…Stand Tall And You’ll Be Shot At

by Marissa on 25 September 2005

There’s a saying I love: “Stoop and you’ll be stepped on; stand tall and you’ll be shot at.”

Norwell Junior High School. Lunchtime. A group of about eight girls sits at a lunch table. Girl #1– the Lead Girl, if you will–begins cruelly mocking and ridiculing Girl #2. Girl #2 is clearly hurt, and her eyes start welling up with tears. This seems to inspire Girl #1, whose taunts become more pointed, more hurtful, and louder. Girls #3-7 follow their leader and join the ridiculing and mocking of Girl #2.

I am not Girl #2. I am Girl #8. I am the one who, after Girl #2 completely breaks down into heaving sobs and runs to the restroom, tells Girls #1 and #3-7 how immature, spiteful and hateful they just acted toward someone they claimed was a friend, and how despicable I found their actions. I rushed into the restroom to comfort Girl #2, who cried on my shoulder and asked why she’d been singled out for such hurtful verbal barbs. I didn’t have an answer.

The next day, Girl #1 and Girl #2 had reconciled, bonded together over their joint decision to verbally punish Girl #3 for, who knows, her choice of hairspray or something equally vital. It was Girl #1 who approached me in the lunch line that day, announcing that I was no longer welcome at their lunch table.

Big surprise.

I’d broken a cardinal rule of School Survival: when Lead/Popular Person chooses to mock, ridicule, hurt, punish, abuse, or torture someone else, you join in. Or at least, you stand by and allow it to occur. You do not, ever, under any circumstances, console the victim and/or stand up to the bully. Never.

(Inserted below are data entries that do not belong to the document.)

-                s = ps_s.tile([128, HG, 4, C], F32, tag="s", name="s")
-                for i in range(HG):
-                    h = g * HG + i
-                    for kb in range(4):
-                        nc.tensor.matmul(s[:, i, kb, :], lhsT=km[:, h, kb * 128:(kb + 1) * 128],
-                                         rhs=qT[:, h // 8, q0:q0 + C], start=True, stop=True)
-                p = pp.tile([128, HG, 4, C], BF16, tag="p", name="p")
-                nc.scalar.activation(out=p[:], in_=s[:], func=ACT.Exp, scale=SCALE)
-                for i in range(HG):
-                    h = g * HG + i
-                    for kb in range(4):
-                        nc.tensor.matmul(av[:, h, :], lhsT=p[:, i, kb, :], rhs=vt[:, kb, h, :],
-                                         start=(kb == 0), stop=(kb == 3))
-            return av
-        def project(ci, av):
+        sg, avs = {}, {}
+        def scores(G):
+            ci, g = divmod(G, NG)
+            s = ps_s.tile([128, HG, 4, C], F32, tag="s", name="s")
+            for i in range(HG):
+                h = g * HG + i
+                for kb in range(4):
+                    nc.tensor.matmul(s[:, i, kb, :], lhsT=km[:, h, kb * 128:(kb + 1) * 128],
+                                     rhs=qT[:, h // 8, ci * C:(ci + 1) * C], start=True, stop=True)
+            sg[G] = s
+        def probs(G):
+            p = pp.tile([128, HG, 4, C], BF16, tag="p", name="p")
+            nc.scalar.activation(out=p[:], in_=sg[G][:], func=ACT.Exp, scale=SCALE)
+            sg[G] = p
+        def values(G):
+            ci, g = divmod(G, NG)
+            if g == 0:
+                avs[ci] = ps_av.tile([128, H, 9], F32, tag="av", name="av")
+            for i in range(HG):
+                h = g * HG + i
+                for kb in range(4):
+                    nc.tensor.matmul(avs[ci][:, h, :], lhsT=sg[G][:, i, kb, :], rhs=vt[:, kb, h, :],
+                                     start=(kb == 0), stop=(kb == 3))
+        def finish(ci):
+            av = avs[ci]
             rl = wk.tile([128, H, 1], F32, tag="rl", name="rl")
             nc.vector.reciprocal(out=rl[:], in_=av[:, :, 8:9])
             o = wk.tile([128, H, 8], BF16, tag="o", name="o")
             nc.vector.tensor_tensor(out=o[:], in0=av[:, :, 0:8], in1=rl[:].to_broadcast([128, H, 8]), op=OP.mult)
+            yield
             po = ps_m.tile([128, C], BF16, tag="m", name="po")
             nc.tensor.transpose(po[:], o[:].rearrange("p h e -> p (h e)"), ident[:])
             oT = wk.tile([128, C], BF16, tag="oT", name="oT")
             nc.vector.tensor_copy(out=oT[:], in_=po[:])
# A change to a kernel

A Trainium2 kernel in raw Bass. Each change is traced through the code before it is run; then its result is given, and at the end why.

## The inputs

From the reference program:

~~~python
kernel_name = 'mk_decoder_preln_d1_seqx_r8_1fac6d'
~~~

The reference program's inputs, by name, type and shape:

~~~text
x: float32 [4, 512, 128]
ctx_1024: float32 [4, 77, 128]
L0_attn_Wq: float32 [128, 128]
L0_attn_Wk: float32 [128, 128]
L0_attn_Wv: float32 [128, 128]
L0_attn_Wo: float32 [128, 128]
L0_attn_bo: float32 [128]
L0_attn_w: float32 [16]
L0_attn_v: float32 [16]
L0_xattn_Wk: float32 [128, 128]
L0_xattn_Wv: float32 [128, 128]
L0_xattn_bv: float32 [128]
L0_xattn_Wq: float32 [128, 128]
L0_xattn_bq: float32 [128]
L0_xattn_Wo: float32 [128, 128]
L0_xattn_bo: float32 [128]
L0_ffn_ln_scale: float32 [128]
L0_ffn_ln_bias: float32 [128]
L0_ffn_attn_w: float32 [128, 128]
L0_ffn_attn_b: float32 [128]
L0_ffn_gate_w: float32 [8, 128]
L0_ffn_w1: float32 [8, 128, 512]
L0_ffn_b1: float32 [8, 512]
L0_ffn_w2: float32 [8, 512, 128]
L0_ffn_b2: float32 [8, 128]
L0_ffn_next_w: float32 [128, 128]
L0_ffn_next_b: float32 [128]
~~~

Fortunately or unfortunately (depending on whether you grew up as a Member of the A-Crowd or an Outcast) I never bought into that rule. Still don’t. It still pisses me off terribly when I see someone being hurt in school–physically or emotionally–while groups of students watch, ignore, or join in. The thing is? Of all the bullies I stood up to, of all the lunch tables I was asked to leave because I told someone to quit being an immature prick, none of those bullies ever hit me. Ever. They abused me in every other way, verbally and emotionally, and made my life hell, but they never physically attacked me.

And yet, after all those years of hell inflicted by those bullies and their sheep-cohorts, I still feel the urge to stand up and declare, “The emporer has no clothes on, folks!” when I see bullying. I remember what it felt like to be the one bullied, and I remember how awful it felt in those times when I observed bullying and did not do something to stop it. That was just as bad as being the target.

Tonight, at age 26, I approach another situation where I will confront a group of students. I can’t say I’m looking forward to it. But damn it, I hate it when negative things are allowed to be occur or continue only because no one has the balls to stand up and tell the person to knock it off. Who was it that said, “All that is required for evil to exist is for good men to do nothing?” I don’t remember the speaker, but I remember the idea. I hate that people will stand by and let someone so tear down someone else… and will say nothing to stop the situation.

I can’t do it. I can’t. I cannot be one of those bystanders. First of all, I wasn’t raised that way. Second of all, it isn’t right. Third, I believe in karma, and while it isn’t my place to deliver the bully’s come-uppance, I don’t want to earn my own come-uppance because I didn’t stand up to do what I knew I should.

So this evening, I will stand in front of a group of adults–grown adults who should know better–and I will remind them that “bullies” suck (even if it’s just verbal barbs tossed toward someone) and that allowing the someone to be hurt is no solution either. In other words, knock it off.

[And by the way? I never wanted to sit at those lunch tables all those years ago anyway. Their superiority complexes made me uncomfortable because I could see through their facade and I didn't like what I saw behind it.]

Another quote I love: “I don’t want everyone to like me. I should think less of myself if some people did.”